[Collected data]
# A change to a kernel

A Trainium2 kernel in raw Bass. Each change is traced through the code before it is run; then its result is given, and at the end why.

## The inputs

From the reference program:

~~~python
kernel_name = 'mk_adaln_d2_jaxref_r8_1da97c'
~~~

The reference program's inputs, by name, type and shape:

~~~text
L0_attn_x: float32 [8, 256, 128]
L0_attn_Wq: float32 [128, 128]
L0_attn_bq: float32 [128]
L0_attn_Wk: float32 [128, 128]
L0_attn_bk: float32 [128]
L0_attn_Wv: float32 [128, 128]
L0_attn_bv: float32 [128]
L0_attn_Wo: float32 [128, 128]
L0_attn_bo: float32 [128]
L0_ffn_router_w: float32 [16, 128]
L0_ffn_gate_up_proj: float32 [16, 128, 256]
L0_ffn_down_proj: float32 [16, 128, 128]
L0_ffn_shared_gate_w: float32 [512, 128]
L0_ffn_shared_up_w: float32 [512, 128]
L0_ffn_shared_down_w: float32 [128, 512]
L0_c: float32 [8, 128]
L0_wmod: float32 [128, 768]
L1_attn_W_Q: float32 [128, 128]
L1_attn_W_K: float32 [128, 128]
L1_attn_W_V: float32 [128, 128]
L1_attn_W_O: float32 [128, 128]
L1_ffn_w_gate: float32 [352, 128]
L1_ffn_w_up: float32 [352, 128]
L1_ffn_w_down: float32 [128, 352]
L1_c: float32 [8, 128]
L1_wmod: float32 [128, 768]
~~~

## Directions
Find and copy each line above that includes the string "reference".

## Result of the task
From the reference program:
The reference program's inputs, by name, type and shape:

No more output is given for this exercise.